Abbiamo bisogno di un’Italia veramente liberale, di uno Stato che arretri nel suo perimetro, lasci spazio ad una sana concorrenza dei privati e che per primo applichi la legge, pagando i propri debiti e rispettando i diritti dei cittadini e delle imprese.

È necessario:

– riformare il Titolo V della Costituzione riportando allo Stato le competenze su materie di interesse nazionale e riducendo i livelli di governo, per rendere finalmente gestibile il
nostro Paese;
– riorganizzare la Pubblica Amministrazione, che deve essere al fianco delle imprese e non
invece contro di loro;
– affermare lo stato di diritto, tutelando cittadini e imprese dagli abusi compiuti da
qualunque organo pubblico;
– ridurre le regole, perché non è con più regole che si rilancia l’economia;
– semplificare per rimuovere tutti gli ostacoli al fare impresa;
– rendere effettivamente flessibile il mercato del lavoro;
– ridurre il peso del fisco sulle imprese e migliorare i rapporti tra i contribuenti e l’Erario.

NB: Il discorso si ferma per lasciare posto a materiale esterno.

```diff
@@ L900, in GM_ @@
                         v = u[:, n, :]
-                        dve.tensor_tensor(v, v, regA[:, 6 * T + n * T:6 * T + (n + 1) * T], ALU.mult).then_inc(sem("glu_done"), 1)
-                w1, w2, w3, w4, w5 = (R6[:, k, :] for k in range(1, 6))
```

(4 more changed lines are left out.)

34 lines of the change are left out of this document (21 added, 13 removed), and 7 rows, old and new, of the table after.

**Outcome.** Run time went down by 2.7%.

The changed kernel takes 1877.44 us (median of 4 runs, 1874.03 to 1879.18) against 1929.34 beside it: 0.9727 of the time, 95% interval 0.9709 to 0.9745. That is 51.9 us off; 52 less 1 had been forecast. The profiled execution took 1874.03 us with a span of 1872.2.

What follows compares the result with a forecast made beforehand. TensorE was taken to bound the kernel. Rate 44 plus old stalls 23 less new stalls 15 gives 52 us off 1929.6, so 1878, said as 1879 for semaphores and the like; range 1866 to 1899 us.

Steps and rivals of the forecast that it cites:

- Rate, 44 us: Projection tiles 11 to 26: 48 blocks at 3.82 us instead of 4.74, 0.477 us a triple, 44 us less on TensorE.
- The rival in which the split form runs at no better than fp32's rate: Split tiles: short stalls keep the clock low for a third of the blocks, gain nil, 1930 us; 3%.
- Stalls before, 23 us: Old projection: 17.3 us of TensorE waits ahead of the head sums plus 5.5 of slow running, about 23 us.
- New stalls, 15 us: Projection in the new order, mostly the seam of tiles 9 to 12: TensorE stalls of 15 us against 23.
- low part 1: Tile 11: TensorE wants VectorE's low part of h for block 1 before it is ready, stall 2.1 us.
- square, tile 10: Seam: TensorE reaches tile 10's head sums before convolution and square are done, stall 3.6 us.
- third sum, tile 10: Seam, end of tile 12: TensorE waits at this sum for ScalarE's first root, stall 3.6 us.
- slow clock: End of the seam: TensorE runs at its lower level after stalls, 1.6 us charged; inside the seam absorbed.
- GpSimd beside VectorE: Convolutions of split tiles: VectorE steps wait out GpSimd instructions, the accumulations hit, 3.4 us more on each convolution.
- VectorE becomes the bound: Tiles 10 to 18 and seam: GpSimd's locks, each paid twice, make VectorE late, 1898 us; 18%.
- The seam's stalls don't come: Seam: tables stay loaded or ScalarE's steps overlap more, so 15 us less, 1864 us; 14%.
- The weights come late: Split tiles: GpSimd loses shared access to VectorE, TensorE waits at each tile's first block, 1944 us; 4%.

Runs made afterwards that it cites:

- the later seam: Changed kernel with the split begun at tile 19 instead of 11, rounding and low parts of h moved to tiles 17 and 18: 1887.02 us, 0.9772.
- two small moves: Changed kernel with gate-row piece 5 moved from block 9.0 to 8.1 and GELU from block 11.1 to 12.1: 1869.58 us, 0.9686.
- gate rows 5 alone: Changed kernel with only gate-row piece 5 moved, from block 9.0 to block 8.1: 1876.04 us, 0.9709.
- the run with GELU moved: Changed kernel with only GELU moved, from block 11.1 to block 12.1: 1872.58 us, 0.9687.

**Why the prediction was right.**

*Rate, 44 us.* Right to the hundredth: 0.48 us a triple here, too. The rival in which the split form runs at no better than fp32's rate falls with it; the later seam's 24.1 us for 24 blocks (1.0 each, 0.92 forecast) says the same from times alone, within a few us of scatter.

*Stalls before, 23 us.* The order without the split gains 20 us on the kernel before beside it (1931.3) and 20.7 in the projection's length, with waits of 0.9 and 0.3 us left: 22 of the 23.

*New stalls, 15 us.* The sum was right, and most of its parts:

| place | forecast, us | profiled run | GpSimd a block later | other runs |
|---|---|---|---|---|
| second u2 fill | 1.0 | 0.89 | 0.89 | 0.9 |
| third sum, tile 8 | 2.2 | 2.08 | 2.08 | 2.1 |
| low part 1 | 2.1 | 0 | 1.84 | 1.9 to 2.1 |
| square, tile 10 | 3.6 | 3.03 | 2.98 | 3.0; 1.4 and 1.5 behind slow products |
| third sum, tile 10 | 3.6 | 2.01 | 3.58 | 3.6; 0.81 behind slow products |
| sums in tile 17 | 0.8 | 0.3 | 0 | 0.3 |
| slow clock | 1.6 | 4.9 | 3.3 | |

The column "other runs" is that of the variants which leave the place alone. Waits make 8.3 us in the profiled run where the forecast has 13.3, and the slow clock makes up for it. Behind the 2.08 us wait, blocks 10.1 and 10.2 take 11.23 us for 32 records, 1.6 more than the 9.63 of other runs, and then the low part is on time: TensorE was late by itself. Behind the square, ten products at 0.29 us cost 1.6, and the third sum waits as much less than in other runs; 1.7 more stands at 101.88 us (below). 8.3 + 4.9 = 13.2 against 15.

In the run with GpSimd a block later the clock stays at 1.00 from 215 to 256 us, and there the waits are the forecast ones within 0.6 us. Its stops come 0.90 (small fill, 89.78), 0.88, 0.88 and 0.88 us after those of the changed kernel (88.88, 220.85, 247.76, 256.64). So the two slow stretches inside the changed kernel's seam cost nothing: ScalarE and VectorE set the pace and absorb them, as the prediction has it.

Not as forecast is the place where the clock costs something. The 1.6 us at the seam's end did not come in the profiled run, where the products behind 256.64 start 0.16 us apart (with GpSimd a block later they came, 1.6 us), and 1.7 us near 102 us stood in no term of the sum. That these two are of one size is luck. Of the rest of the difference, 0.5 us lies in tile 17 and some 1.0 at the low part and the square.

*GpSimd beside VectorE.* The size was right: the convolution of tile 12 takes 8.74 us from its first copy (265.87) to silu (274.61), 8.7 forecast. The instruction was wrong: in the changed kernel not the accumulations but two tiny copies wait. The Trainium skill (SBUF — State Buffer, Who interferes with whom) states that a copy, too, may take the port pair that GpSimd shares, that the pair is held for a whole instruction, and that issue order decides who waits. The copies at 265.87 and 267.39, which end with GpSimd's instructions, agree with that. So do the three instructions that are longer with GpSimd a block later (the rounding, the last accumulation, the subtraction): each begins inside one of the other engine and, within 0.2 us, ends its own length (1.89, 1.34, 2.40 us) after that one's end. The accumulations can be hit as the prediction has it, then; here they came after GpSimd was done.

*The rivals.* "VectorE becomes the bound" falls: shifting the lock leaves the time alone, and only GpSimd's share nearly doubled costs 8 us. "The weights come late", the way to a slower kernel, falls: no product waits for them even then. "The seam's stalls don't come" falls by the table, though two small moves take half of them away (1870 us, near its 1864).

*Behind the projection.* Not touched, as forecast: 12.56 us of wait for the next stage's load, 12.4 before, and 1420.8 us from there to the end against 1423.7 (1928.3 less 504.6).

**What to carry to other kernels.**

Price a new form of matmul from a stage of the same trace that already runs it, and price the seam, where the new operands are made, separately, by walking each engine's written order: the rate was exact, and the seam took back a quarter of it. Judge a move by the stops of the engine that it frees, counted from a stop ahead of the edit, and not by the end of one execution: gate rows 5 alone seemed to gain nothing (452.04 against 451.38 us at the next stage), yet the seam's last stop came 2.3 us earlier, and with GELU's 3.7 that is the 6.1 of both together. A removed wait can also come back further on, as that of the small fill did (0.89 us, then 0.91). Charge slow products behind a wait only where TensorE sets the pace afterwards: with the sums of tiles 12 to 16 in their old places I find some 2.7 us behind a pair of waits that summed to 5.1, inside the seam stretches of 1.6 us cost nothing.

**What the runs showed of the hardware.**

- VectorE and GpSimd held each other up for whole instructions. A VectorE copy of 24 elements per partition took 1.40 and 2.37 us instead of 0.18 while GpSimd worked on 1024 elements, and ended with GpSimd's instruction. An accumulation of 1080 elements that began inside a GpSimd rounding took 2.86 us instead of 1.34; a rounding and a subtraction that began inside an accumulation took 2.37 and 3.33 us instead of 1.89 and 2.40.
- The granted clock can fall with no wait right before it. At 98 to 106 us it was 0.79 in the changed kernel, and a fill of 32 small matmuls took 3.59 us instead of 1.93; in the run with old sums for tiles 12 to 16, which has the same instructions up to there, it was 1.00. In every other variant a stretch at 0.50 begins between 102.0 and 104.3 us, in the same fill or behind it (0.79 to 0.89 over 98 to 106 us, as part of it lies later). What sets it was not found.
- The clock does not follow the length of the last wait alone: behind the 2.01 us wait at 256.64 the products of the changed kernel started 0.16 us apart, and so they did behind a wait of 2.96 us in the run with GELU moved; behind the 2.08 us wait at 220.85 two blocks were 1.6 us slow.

Creare insomma un nuovo contesto, che assecondi le attività delle imprese e non le ostacoli.

GLI EFFETTI ECONOMICI

Con le nostre misure:

– il tasso di crescita si innalzerà al 3%; il PIL aumenterà in cinque anni di 156 miliardi di euro
(al netto dell’inflazione), +2.617 euro per abitante;
– l’occupazione si espanderà di 1,8 milioni di unità, il tasso di occupazione salirà al 60,6% nel
2018 dal 56,4% del 2013 (+4 punti percentuali) e il tasso di disoccupazione scenderà all’8,4% dal 12,3% atteso per il 2014;
– il peso dell’industria tornerà al 20% del valore aggiunto dell’intera economia, dal 16,7%
attuale, gli investimenti balzeranno del 55,8% cumulato (+66,4% quelli in macchinari e
mezzi di trasporto, +44,7% quelli in costruzioni) e l’export si innalzerà del 39,1%, arrivando
al 36,7% del PIL;
– il reddito medio delle famiglie che vivono di lavoro dipendente nel 2018 sarà più alto di
3.980 euro reali;
– l’inflazione rimarrà attorno all’1,5%; la produttività aumenterà di quasi l’1% medio
all’anno;
– il deficit pubblico diventerà un consistente surplus, il debito cadrà al 103,7% del PIL, ben
sotto il 111,6% richiesto dai patti europei (129,2% nel 2013, compresi 48 miliardi di debiti
commerciali della PA alle imprese), la pressione fiscale scenderà dal 45,1% al 42,1% e le
spese correnti al netto degli interessi dal 42,9% al 36,9%.